Però, leggendo quel che Umberto Folena ha scritto a margine dell’ultima partita giocata dall’italico popolo calcistico – niente altro che la squadra messa in campo dal prode suo allenatore – ho colto gioiosa voglia di raccontare e stupire condita con la fatica richiesta per mettere nero su bianco e parole attorno alle immagini. Tessendo la cronaca delle ore vissute in redazione dopo la partita (poche e tutte giocate sul filo dei minuti che separano dall’avvio delle rotative), il fine notista elogia l’evento e colloca la serata vittoriosa tra quelle “da rievocare con colleghi e amici negli anni a venire”. Poi, con la stessa leggerezza mette in chiaro quel che succede “quando la partita termina a una manciata di virgole dalla mezzanotte, le rotative profumano d’inchiostro bollente e devi cucinare una, due, tre, dieci e più pagine”.
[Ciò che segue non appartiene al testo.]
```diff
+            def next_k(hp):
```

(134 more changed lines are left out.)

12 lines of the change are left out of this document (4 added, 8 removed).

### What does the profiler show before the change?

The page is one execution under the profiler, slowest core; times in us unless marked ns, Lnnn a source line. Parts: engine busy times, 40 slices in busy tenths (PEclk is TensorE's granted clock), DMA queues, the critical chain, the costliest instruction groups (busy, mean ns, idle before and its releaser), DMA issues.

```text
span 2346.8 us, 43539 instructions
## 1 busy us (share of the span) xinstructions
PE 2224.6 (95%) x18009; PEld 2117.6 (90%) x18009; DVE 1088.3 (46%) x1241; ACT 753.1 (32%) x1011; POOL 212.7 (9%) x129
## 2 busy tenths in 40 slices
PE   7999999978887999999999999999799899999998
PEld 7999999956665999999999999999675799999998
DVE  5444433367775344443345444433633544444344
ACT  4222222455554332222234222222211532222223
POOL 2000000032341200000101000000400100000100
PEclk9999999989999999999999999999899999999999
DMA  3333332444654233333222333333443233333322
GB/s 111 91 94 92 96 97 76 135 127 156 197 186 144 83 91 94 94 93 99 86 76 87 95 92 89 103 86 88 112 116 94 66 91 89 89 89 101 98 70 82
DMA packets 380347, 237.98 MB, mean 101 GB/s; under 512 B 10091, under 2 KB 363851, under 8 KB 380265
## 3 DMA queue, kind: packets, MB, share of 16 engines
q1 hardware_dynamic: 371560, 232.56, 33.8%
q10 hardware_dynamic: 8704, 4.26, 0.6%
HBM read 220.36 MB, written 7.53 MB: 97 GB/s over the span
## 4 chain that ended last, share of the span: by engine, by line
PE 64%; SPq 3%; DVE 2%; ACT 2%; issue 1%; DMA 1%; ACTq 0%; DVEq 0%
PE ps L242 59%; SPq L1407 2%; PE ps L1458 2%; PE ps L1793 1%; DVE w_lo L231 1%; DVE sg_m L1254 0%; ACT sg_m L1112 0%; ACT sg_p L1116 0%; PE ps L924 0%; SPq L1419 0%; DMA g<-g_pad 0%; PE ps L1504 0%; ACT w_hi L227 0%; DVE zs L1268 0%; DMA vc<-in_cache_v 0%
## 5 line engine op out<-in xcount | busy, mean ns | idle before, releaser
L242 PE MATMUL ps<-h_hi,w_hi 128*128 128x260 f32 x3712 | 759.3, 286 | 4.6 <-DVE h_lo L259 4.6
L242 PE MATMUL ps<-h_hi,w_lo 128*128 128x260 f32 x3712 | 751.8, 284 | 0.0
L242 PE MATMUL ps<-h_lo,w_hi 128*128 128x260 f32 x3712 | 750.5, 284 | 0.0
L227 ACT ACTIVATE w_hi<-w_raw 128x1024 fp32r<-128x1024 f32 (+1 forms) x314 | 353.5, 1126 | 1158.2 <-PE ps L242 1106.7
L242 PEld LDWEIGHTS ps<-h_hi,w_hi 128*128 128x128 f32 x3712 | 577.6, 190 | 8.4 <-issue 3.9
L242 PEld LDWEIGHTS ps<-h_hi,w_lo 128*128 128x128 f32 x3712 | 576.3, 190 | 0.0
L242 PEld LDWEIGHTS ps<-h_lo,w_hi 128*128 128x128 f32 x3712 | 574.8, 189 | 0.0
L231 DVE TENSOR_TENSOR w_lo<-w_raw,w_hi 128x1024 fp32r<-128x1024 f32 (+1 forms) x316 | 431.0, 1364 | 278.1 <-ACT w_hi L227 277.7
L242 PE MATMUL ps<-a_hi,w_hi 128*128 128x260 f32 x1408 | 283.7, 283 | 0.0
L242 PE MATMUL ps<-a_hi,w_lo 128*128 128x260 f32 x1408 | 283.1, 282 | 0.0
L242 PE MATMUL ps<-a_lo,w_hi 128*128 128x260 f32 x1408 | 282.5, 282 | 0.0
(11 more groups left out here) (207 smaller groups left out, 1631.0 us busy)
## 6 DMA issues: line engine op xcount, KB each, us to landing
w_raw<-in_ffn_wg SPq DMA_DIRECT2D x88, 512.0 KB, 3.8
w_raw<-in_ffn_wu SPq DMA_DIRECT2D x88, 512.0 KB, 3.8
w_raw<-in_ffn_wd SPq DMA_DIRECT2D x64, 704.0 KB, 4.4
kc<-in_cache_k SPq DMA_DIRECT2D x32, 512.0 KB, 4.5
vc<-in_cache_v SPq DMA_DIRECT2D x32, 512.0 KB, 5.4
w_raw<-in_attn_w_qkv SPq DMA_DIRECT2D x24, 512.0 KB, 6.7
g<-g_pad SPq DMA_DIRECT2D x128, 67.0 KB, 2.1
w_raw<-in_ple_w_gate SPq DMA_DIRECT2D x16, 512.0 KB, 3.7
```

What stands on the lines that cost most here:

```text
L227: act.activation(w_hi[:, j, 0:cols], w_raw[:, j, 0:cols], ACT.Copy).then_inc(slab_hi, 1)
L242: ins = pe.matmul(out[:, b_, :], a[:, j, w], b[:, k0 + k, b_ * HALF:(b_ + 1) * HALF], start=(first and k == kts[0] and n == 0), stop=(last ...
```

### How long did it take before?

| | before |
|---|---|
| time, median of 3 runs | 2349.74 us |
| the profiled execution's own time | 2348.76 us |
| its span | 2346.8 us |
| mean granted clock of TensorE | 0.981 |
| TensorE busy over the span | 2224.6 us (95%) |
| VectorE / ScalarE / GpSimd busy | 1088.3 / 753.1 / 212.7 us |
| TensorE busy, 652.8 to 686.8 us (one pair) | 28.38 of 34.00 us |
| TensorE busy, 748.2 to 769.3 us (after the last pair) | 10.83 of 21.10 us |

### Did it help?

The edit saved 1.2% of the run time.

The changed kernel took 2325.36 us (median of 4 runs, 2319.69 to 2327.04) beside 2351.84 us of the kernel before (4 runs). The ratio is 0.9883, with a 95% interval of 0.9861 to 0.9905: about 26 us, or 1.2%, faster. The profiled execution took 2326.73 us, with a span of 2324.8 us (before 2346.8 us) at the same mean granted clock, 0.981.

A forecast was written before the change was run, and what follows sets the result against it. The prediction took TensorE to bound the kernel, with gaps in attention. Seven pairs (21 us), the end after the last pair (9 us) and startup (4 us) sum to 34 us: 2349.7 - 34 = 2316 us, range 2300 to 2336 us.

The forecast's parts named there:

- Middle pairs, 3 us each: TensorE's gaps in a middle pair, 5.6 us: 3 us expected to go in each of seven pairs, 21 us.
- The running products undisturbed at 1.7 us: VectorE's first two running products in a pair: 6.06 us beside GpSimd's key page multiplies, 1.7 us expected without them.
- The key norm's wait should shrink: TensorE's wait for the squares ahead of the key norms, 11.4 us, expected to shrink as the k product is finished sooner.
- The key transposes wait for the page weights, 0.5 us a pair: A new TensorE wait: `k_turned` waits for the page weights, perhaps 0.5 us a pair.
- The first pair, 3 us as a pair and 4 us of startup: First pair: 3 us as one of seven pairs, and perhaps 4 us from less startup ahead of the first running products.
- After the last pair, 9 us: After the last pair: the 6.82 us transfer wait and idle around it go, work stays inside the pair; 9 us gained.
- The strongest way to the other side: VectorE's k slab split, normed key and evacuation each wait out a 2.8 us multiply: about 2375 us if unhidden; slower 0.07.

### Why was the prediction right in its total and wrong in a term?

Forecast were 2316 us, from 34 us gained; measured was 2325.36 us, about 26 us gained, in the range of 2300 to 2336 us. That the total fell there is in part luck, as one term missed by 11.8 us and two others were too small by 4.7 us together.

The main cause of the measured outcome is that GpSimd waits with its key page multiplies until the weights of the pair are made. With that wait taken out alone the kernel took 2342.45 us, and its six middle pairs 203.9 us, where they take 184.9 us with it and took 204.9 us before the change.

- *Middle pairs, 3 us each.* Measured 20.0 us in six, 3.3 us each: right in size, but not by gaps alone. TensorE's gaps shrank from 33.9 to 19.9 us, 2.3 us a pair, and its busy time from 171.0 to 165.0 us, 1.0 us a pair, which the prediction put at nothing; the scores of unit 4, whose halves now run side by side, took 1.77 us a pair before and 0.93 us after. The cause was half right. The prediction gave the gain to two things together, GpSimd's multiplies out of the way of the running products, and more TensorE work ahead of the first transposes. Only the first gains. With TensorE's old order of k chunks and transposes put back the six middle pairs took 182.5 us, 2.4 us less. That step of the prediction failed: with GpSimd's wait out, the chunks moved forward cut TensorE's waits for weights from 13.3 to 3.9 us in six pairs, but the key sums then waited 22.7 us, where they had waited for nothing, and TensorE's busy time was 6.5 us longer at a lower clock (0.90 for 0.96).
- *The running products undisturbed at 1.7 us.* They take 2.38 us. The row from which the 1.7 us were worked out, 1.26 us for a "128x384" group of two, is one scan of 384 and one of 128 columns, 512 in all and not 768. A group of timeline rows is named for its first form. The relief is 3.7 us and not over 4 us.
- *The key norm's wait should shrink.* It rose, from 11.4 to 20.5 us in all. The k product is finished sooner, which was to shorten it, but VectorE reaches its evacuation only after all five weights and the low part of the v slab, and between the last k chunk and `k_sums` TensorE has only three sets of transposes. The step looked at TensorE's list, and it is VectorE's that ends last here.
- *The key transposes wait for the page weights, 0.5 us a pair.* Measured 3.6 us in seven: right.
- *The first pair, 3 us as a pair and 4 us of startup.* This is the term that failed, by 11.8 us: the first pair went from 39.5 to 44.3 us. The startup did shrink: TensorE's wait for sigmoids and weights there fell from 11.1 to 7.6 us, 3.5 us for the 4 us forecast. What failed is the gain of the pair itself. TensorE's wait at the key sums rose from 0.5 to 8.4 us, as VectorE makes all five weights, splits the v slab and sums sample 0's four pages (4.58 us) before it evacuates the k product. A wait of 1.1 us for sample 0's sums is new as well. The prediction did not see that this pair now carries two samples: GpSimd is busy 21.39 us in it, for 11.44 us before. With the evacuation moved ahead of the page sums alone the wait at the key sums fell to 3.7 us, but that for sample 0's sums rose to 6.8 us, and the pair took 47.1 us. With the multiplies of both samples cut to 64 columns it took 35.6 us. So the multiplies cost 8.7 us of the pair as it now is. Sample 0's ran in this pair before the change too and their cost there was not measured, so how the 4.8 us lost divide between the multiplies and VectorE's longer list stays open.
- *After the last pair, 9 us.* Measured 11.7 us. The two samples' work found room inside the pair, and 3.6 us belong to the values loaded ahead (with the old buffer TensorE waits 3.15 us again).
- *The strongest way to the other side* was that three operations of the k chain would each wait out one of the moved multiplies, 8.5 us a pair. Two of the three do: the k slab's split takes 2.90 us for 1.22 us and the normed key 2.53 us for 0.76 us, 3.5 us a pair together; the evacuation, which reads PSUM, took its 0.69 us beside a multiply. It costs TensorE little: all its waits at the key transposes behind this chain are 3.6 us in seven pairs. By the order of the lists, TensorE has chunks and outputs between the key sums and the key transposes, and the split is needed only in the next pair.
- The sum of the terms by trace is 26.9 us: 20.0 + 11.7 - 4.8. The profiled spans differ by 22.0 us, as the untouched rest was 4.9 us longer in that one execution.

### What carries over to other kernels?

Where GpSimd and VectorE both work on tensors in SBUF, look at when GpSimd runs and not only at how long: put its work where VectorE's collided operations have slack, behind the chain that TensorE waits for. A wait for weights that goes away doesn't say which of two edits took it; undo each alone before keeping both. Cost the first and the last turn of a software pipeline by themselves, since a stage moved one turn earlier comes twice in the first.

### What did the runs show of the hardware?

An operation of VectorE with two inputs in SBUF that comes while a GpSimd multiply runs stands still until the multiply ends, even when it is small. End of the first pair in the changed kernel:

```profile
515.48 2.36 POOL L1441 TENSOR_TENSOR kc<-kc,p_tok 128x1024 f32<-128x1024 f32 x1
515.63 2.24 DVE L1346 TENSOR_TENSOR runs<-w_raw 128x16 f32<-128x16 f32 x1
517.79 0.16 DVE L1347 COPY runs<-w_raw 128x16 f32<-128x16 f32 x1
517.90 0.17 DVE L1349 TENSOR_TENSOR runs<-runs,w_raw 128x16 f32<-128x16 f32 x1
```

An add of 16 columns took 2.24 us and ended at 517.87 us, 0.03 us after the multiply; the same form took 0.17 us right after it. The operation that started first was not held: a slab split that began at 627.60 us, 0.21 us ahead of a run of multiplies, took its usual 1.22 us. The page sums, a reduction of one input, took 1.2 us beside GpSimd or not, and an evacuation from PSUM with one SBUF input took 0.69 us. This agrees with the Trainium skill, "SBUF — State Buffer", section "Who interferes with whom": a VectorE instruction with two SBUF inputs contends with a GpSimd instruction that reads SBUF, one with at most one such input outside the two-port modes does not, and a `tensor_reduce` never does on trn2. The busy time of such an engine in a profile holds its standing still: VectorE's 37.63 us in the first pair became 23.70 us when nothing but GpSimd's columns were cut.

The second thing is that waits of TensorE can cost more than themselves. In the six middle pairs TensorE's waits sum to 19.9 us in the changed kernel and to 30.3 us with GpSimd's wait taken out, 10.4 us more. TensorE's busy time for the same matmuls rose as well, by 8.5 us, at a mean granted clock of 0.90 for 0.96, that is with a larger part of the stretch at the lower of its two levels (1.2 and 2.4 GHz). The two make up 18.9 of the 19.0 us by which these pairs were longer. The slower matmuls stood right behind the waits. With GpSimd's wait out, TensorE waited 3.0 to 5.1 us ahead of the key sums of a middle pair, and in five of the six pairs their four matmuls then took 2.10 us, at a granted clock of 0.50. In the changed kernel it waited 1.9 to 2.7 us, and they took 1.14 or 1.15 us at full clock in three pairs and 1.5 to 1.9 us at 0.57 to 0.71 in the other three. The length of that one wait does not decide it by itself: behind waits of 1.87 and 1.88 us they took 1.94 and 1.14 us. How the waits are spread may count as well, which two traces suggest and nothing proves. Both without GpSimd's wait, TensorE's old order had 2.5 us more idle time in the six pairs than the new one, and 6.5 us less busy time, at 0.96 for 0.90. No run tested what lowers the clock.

Certo, spiega, “quando l’articolo lo scrivi a tappe e con la variante, una versione se vincerai, un’altra se perderai, la lucidità può appannarsi e si può andare fuori giri”. Allora fioccano in pagina titoli e titoloni che prendono tutte le erbe e le offrono in salsa roboante, addirittura esplosiva. “Così – commenta Folena -, se il Dio salvi Donnarumma (messo lì da “Repubblica”) è da semplice richiamo verbale, perché in fondo evoca l’inno inglese, il Dio è italiano (lanciato a caratteri cubitali dal “Corriere dello sport”) è da cartellino rosso”. Seguono i titoli di un giorno di vittoria: “Italia, Fiesta final” (“Corriere della Sera”), “Fiesta! Italia eroica a Wembley” (“Gazzetta dello sport”), “Fiesta Italia” (“Libero”), “Carramba” (“Quotidiano nazionale”), “Carramba che Italia!” (“Stampa”)…

Non mancano poi commenti gustosi e anche mielosi: “loro col Tiqui Taca e noi col Tuca Tuca ma alla fine l’abbiamo vinta all’italiana, con il coltello tra i denti” (“Gazzetta dello sport”), “loro con il tikitaka, noi con il nostro Tucatuca nel cuore: non poteva che finire così” (“Corriere della sera”). Seguono trasposizioni arzigogolate di canzoni: “come cantava Julio Iglesias: con l’orgoglio ferito di chi poi si ribella, quando ti arrabbi sei ancora più bella”, “Donnarumma deposita delicatamente a terra il pallone come farebbe con un gatto”, “Mancio tiene sempre Jorginho come Centro di gravità permanente“, “Aggrappati a quel nasone di Chiellini, quel naso triste come una salita che ci riporta all’epica di Bartali”, “la faccia triste di Luis Enrique”, a cui fa da contraltare l’urlo poco poetico ma assai musicale: “Donnarummaaaaa! Jorginhooooo!”.

Domani si gioca e tutto ricomincerà. Chissà quali e quante poesie ci riserverà la notte… Che siano tutte belle niun lo sa, ma che esistano è sicuro e cercarle, magari in compagnia e senza esagerazioni, sarà un vero piacere.